Wednesday, February 6, 2013

Adventures at CARM - I'll take my chances

Chipmunk
I've been digging through carm.org for curiosity's sake. So far, these are the episodes of my adventures:


Today, I'm going to look at the objection/answer of "I'll take my chances":

With what, eternity? Eternity is a long time to be wrong. Why would you want to gamble with something as important as your eternal destiny? It takes only a moment to trust Christ for your salvation. There will be an eternity of pain and regret if you don't. 
You don't take chances with guns do you? You don't take chances and run red lights do you? Why would you take a chance on something that is far more important than these? Don't take a chance on something eternal. It isn't worth it.
Jesus said He was the only way to God. He forgave sins, walked on water, calmed a storm with a command, raised people from the dead, and rose from the dead Himself. No one else in all of history has done that. If He can do all that, don't you think you should listen to Him?
I have never heard this argument before. Ever. At least, not yet today.

With what, eternity? Eternity is a long time to be wrong. Why would you want to gamble with something as important as your eternal destiny?
Damn straight. It's stupid to screw around with something so important, so undemonstrated and unevidenced.

That's why I should just take the plunge and become a Muslim. Why take the risk, am I right?

 It takes only a moment to trust Christ for your salvation. There will be an eternity of pain and regret if you don't. 
Oh.... uh. Right, that one.

So wait, I'm taking a gamble whether I choose to become Christian OR Muslim?

Egads! I forgot! If I choose either of those, I risk being devoured and digested forever by the trans-galactic iridescent space matinee, because he just despises Muslims and Christians.

I gotta think about this one. Let's see, I have the following choices:

  1. Choose Christian, and risk either sent to hell by Allah, or digested forever by the tGISM.
  2. Choose Muslim, and risk either being sent to hell by the Christian god, or digested forever by the tGISM.
  3. Choose neither Christianity nor Islam, and risk being sent to hell by either of those two gods.
Fartsalad! I forgot that there's an infinite number of other things that can just be made up with random sets of rewards/punishments that are all equally unsupported by evidence (read: zero).

How do I choose?!

Oh wait, we have this thing. What's it called? Oh, right. Evidence.

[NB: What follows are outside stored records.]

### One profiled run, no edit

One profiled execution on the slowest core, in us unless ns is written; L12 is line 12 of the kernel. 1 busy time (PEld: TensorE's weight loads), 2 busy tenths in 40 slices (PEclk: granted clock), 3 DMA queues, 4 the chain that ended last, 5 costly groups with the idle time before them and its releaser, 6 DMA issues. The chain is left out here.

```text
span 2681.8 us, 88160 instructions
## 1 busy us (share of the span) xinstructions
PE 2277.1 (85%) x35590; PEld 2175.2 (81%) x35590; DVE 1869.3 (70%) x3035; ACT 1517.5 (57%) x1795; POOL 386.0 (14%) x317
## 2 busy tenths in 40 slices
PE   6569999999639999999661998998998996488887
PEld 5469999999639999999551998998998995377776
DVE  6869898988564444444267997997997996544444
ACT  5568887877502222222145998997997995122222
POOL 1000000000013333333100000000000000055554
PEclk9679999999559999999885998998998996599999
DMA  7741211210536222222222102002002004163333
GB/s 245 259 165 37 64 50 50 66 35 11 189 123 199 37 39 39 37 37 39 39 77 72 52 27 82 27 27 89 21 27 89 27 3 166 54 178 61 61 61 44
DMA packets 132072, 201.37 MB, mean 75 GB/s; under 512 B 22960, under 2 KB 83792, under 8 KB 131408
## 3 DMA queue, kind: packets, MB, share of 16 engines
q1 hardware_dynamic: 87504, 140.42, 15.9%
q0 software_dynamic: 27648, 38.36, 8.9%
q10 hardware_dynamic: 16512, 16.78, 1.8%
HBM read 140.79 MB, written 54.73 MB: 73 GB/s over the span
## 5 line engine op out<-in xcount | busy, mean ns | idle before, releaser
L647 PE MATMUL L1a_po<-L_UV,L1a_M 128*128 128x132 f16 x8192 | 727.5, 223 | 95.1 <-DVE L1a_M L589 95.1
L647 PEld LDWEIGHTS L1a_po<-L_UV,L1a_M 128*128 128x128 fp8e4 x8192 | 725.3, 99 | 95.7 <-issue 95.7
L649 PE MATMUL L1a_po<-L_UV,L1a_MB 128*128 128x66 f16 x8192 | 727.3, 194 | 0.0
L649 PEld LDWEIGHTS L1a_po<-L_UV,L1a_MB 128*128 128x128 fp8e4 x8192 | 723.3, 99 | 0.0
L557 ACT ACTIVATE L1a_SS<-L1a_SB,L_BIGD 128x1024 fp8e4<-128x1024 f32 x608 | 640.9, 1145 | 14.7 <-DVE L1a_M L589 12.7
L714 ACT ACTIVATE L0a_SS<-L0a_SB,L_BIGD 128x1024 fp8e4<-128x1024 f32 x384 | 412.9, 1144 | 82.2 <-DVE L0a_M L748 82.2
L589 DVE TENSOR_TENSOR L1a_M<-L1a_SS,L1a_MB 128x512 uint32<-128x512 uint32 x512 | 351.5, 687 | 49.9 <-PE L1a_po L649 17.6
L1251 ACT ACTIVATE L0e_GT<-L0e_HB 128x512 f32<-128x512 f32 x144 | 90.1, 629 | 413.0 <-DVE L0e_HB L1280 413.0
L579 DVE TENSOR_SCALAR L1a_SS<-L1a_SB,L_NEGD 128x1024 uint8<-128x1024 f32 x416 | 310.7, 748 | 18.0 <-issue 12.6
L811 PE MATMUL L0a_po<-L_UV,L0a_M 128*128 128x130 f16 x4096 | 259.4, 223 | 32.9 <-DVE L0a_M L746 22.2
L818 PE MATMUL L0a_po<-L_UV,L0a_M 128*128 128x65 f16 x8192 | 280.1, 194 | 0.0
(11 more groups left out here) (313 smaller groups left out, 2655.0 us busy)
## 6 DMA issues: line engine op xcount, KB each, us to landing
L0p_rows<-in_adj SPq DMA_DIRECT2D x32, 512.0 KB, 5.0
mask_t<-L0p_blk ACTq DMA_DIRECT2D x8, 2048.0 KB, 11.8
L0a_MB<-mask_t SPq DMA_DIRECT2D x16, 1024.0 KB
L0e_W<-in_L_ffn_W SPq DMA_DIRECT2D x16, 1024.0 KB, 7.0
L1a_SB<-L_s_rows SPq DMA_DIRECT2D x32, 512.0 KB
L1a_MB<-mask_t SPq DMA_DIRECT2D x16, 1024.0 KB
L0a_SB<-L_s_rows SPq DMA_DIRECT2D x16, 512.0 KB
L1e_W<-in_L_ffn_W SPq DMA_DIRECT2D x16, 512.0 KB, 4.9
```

This is a question of risk assessment - something that we do quite frequently in life. Would Mr. Slick be convinced if I informed him that he was risking his eternal soul by being a Christian or Muslim? I'd expect "no" as an answer. He'd find me as unconvinced by his attempt at threatening me with his version of the argument.
You don't take chances with guns do you? You don't take chances and run red lights do you? 
Well, not all the time.

Here's the key difference, and it's essentially a difference of category. It's the difference between things that are demonstrably real, and those that are not.

Guns, and the potential accidental damage are demonstrably real. Red lights and related car accidents (or police being mad at you) are demonstrably real.

That's why people take the idea of gun safety seriously, but not the idea that if you say the words "lorem ipsum" around a gun that it'll turn into a robot in a parallel dimension and destroy your parallel dimension family. One possibility is demonstrably real, and the other is lunacy.

That example is not far off from what Slick is trying to convince me.

In his case, he's trying to convince me that an arbitrarily chosen action (belief) in some mythological figure is going to save my undemonstrable unevidenced brainless mind copy of myself in a parallel dimension from being tortured forever in an undemonstrable unevidenced parallel dimension torture chamber due to an undemonstrable unevidenced problem, that my undemonstrable unevidenced brainless mind copy of myself has, due to a mythological man/woman couple having eaten some mythological fruit from some mythological tree, which was apparently bad because an undemonstrable unevidenced universe-creating entity was mad, from a book of mythology that is a dime-a-dozen, surrounded by other such mythologies that Slick doesn't accept.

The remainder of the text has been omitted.